What is required –
In the records below, begin at the line that has "# Two recurrent" and stop after the line that has "## What was changed"; quote those lines verbatim and nothing more.

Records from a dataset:
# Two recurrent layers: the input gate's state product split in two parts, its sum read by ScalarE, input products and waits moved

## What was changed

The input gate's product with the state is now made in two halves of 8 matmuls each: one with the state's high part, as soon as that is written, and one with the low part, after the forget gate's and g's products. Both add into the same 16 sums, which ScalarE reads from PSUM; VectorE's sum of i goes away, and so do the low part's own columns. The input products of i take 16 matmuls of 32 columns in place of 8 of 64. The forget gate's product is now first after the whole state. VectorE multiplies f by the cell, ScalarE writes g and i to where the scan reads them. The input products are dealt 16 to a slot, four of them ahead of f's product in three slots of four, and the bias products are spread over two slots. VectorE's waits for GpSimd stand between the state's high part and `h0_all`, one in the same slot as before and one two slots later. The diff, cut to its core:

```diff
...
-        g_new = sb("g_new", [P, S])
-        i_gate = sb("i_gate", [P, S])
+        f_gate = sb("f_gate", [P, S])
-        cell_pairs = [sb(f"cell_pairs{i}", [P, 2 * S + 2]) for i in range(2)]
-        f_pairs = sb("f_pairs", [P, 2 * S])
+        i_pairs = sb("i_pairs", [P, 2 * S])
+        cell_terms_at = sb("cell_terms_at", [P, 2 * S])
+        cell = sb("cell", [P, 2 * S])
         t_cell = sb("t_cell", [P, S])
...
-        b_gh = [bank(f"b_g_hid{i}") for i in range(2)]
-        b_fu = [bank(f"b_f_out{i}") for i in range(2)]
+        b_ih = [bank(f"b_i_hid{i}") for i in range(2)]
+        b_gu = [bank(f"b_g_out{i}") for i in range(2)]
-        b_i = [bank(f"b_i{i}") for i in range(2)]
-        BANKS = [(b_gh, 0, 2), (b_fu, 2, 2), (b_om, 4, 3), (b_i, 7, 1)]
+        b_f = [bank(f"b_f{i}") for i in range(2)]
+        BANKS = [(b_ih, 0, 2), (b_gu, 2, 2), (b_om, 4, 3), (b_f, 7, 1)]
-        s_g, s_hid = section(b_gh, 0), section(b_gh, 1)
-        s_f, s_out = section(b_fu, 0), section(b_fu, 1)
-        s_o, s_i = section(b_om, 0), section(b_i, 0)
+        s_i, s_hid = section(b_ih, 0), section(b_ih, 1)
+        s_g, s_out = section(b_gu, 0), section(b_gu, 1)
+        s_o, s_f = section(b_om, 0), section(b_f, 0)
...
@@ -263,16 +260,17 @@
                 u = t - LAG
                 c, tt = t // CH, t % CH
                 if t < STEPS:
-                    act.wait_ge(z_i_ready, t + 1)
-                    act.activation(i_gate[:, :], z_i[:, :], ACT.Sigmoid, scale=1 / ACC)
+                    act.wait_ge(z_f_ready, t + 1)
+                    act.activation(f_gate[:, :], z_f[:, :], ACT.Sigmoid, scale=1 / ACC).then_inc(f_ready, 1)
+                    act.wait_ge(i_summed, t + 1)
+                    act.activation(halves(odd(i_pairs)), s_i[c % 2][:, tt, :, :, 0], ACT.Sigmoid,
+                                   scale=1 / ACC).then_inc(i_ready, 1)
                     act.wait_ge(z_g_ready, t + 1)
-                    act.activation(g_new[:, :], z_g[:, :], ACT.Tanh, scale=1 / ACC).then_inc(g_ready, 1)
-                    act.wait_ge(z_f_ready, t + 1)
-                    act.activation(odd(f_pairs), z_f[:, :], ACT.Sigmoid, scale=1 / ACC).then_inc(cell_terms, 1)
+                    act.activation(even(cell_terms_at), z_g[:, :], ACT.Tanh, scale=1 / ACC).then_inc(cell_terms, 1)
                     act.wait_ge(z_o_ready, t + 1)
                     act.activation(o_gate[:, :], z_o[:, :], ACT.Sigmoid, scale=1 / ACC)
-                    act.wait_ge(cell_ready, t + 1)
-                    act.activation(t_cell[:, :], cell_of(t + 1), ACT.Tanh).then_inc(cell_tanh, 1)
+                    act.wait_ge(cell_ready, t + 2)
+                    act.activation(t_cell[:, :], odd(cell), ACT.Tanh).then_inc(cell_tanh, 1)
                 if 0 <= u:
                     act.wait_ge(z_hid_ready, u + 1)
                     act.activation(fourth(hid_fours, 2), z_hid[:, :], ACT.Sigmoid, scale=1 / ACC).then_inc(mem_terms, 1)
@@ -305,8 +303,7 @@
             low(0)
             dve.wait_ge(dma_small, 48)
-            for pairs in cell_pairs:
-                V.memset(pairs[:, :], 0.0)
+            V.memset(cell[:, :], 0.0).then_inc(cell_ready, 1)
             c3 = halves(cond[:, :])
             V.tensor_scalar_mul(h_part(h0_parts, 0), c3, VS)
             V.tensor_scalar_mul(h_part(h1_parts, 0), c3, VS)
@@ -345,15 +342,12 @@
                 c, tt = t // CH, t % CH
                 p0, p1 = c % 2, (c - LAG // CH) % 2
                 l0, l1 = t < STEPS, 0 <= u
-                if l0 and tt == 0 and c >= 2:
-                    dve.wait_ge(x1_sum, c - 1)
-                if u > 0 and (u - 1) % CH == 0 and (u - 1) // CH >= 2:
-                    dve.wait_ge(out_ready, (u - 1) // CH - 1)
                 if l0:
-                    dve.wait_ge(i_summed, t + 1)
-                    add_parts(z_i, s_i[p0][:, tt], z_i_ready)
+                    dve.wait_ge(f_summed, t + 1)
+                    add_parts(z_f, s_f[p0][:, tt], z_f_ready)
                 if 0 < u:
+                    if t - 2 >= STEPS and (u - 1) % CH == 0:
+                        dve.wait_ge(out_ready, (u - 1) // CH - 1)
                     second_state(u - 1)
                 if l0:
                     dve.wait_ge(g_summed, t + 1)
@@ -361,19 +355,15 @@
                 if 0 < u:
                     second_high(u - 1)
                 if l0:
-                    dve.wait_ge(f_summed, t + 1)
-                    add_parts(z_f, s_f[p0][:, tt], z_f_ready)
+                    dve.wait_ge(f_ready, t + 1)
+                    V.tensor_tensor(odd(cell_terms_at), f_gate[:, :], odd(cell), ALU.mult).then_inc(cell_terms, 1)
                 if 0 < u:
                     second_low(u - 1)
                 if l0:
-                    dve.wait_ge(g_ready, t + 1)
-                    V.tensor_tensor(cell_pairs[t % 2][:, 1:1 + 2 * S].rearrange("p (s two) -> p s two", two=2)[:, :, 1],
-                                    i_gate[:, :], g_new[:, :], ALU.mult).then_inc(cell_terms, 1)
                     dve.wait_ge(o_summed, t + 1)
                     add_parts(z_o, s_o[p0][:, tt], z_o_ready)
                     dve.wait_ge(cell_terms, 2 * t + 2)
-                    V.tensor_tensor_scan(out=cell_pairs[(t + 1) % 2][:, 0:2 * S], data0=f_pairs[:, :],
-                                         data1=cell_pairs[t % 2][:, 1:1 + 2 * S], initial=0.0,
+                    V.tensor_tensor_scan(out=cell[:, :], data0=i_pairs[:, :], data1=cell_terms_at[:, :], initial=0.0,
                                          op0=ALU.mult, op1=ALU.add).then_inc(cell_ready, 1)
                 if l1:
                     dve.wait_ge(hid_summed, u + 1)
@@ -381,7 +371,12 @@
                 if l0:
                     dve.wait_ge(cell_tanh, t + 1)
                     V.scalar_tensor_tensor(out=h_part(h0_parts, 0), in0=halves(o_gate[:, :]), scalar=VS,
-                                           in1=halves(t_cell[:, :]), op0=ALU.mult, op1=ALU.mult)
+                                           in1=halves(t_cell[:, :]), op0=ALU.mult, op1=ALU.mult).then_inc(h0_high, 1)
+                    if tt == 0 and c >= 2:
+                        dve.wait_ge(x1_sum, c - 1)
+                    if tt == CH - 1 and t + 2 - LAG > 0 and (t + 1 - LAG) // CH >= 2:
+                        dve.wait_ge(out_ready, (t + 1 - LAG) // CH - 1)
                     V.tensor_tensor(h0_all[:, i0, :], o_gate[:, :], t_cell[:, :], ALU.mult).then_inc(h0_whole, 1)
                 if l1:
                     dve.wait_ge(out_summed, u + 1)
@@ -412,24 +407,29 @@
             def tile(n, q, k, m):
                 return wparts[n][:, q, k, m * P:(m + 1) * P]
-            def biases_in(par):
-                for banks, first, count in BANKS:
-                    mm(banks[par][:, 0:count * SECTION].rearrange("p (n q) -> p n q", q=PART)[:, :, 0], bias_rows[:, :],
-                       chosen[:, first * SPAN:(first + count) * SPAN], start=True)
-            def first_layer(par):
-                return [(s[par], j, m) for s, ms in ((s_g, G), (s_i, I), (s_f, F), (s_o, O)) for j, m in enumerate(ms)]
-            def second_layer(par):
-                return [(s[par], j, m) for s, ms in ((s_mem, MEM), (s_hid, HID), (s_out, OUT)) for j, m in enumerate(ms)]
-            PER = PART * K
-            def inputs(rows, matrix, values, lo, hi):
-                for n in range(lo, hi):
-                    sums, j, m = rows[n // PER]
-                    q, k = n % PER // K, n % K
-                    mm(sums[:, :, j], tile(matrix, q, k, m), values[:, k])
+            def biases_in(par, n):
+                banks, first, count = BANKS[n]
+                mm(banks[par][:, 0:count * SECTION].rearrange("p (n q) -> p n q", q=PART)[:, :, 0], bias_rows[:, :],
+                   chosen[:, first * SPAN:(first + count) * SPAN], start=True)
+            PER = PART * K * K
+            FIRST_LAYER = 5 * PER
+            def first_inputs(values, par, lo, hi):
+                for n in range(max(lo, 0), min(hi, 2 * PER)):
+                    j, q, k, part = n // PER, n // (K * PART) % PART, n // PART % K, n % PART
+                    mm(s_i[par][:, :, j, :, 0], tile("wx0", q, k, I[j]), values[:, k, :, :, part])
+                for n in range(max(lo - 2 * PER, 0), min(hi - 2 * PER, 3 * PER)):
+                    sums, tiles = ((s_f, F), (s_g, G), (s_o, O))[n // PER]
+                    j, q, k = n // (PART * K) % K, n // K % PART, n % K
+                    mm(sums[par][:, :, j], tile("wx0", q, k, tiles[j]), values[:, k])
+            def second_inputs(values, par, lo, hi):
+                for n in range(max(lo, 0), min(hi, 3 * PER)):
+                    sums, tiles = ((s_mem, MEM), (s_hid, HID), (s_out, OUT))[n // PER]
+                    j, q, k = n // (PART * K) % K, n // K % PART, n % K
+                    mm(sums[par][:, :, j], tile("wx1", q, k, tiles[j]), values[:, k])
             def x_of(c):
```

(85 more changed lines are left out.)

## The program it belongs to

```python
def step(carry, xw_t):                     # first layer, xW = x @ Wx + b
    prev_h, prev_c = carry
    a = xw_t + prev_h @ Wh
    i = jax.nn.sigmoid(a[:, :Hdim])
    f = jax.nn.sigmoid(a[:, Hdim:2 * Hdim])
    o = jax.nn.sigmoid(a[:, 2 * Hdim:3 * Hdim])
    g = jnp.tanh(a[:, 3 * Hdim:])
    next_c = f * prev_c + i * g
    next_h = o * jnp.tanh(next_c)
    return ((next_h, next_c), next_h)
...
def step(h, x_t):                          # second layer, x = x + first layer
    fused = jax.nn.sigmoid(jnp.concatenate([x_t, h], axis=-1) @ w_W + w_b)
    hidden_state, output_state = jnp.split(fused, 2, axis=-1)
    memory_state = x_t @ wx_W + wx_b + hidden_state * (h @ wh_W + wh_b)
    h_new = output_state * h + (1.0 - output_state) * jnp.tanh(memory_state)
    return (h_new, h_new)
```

* * *

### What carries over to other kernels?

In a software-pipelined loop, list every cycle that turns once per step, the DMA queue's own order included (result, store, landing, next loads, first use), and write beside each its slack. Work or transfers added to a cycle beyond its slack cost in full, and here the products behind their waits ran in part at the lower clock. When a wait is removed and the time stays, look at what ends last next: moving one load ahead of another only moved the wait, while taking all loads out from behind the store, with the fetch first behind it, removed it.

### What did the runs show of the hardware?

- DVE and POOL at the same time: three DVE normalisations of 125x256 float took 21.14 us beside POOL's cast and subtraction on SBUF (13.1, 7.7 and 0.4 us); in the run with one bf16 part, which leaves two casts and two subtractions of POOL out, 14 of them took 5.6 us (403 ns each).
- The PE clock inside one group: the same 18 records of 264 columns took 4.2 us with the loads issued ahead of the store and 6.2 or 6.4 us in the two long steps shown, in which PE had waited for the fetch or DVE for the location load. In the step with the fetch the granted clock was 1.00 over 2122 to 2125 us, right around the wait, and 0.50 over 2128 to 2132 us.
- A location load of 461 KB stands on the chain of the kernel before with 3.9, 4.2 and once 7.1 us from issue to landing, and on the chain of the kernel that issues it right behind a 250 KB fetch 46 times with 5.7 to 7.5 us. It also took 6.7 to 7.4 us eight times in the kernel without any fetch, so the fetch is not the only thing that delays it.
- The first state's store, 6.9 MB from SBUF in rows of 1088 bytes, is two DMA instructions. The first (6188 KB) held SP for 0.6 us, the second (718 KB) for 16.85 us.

--

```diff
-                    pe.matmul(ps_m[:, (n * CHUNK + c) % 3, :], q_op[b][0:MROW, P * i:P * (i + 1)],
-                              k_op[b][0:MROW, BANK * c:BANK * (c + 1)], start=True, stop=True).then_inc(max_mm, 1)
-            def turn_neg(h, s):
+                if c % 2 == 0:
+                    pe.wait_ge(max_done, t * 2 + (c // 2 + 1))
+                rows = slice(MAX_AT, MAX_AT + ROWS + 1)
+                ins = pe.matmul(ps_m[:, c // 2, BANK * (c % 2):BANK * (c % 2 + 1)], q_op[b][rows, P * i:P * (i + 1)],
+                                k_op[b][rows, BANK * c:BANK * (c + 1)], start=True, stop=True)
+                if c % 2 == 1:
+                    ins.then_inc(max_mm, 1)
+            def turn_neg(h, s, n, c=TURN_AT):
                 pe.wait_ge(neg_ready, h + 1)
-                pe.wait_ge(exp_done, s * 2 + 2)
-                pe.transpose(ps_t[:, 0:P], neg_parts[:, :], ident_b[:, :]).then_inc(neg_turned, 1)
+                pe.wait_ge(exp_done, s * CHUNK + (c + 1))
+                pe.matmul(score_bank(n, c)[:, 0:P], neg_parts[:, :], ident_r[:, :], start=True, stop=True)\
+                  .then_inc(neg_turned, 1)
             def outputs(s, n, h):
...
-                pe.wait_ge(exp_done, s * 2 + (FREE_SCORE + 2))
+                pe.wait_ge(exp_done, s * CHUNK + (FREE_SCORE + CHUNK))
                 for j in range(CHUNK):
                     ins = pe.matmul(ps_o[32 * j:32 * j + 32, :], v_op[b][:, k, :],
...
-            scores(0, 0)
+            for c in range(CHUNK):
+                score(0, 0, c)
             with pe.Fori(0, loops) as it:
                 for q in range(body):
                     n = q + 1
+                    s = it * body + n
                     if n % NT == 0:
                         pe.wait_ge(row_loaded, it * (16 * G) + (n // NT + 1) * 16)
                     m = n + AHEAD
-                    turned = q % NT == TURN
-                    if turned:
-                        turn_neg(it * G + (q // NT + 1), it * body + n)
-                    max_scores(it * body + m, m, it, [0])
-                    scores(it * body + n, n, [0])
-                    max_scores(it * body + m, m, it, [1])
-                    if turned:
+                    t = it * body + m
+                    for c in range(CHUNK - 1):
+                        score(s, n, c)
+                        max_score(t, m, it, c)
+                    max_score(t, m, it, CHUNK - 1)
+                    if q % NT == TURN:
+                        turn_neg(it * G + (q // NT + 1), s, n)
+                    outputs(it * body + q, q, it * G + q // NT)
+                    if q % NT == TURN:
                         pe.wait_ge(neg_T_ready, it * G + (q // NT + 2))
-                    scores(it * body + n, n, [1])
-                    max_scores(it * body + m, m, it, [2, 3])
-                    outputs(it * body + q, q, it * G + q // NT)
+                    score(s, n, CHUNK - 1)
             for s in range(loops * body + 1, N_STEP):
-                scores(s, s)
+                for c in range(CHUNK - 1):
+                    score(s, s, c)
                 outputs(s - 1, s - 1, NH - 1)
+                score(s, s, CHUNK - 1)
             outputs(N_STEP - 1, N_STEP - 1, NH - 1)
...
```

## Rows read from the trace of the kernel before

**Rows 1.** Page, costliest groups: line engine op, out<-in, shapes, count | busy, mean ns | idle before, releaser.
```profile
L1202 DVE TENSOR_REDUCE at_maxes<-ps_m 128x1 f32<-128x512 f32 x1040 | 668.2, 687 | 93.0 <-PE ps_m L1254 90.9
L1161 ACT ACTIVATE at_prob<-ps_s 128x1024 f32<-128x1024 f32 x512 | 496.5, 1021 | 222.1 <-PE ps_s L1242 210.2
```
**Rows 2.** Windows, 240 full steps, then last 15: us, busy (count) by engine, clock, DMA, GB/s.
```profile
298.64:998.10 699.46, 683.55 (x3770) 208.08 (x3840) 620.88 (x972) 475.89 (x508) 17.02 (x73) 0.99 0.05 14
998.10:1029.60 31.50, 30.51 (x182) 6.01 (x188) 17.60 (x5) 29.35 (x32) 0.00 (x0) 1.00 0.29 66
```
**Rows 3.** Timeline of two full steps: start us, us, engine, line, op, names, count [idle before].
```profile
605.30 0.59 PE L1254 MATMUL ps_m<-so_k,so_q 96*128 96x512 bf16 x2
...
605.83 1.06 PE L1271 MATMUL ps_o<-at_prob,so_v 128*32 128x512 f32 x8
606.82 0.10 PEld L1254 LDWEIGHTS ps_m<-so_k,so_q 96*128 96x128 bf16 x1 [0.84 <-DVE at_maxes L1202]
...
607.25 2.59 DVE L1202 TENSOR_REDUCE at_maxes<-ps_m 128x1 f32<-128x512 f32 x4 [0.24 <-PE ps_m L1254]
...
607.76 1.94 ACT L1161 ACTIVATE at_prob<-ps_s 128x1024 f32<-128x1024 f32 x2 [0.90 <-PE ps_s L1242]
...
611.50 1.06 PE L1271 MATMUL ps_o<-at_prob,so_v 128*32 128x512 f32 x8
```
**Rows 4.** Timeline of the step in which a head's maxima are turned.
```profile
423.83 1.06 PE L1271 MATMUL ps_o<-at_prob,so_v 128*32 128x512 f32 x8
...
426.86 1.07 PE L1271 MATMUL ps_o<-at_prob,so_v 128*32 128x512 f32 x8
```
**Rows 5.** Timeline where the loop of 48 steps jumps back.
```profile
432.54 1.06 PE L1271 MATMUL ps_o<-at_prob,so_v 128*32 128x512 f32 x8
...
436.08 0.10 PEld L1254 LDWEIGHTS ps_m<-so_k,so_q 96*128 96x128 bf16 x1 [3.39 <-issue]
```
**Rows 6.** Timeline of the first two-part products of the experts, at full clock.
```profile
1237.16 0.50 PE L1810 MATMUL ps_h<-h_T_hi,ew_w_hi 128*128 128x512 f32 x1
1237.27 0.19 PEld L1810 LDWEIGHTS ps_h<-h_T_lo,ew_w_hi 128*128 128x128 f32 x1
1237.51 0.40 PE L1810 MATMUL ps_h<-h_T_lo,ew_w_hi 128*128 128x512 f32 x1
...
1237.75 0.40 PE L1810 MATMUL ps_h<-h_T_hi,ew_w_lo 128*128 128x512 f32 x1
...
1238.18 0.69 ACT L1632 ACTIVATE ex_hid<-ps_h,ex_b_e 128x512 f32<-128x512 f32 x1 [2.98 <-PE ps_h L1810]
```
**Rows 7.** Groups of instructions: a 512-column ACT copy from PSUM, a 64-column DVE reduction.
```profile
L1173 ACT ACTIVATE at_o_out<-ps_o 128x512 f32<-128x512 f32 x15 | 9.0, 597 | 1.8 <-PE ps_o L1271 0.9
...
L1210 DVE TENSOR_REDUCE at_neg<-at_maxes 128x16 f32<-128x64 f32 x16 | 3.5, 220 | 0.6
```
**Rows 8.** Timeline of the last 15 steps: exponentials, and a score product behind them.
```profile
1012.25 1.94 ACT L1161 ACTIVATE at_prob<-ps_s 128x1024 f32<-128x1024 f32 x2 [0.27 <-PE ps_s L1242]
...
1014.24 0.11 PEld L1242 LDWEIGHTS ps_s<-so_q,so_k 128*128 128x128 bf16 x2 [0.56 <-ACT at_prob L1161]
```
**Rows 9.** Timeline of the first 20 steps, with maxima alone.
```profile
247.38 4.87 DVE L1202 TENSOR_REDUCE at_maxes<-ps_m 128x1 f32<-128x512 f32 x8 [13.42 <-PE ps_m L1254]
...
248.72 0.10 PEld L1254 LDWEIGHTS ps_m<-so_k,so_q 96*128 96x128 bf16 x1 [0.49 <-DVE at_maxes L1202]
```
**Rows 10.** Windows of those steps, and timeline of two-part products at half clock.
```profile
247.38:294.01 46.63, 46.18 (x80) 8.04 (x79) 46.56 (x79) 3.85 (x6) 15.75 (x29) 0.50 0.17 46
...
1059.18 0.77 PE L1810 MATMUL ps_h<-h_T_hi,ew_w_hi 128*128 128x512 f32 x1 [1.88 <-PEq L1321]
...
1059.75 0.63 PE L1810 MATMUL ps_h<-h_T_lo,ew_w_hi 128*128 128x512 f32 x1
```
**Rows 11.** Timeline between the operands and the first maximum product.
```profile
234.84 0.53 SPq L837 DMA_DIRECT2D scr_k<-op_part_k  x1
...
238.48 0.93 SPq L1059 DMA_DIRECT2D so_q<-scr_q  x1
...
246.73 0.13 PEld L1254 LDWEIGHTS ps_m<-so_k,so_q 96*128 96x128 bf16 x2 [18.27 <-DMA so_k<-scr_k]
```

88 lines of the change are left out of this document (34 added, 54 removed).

Answer space –
# Two recurrent layers: the input gate's state product split in two parts, its sum read by ScalarE, input products and waits moved

## What was changed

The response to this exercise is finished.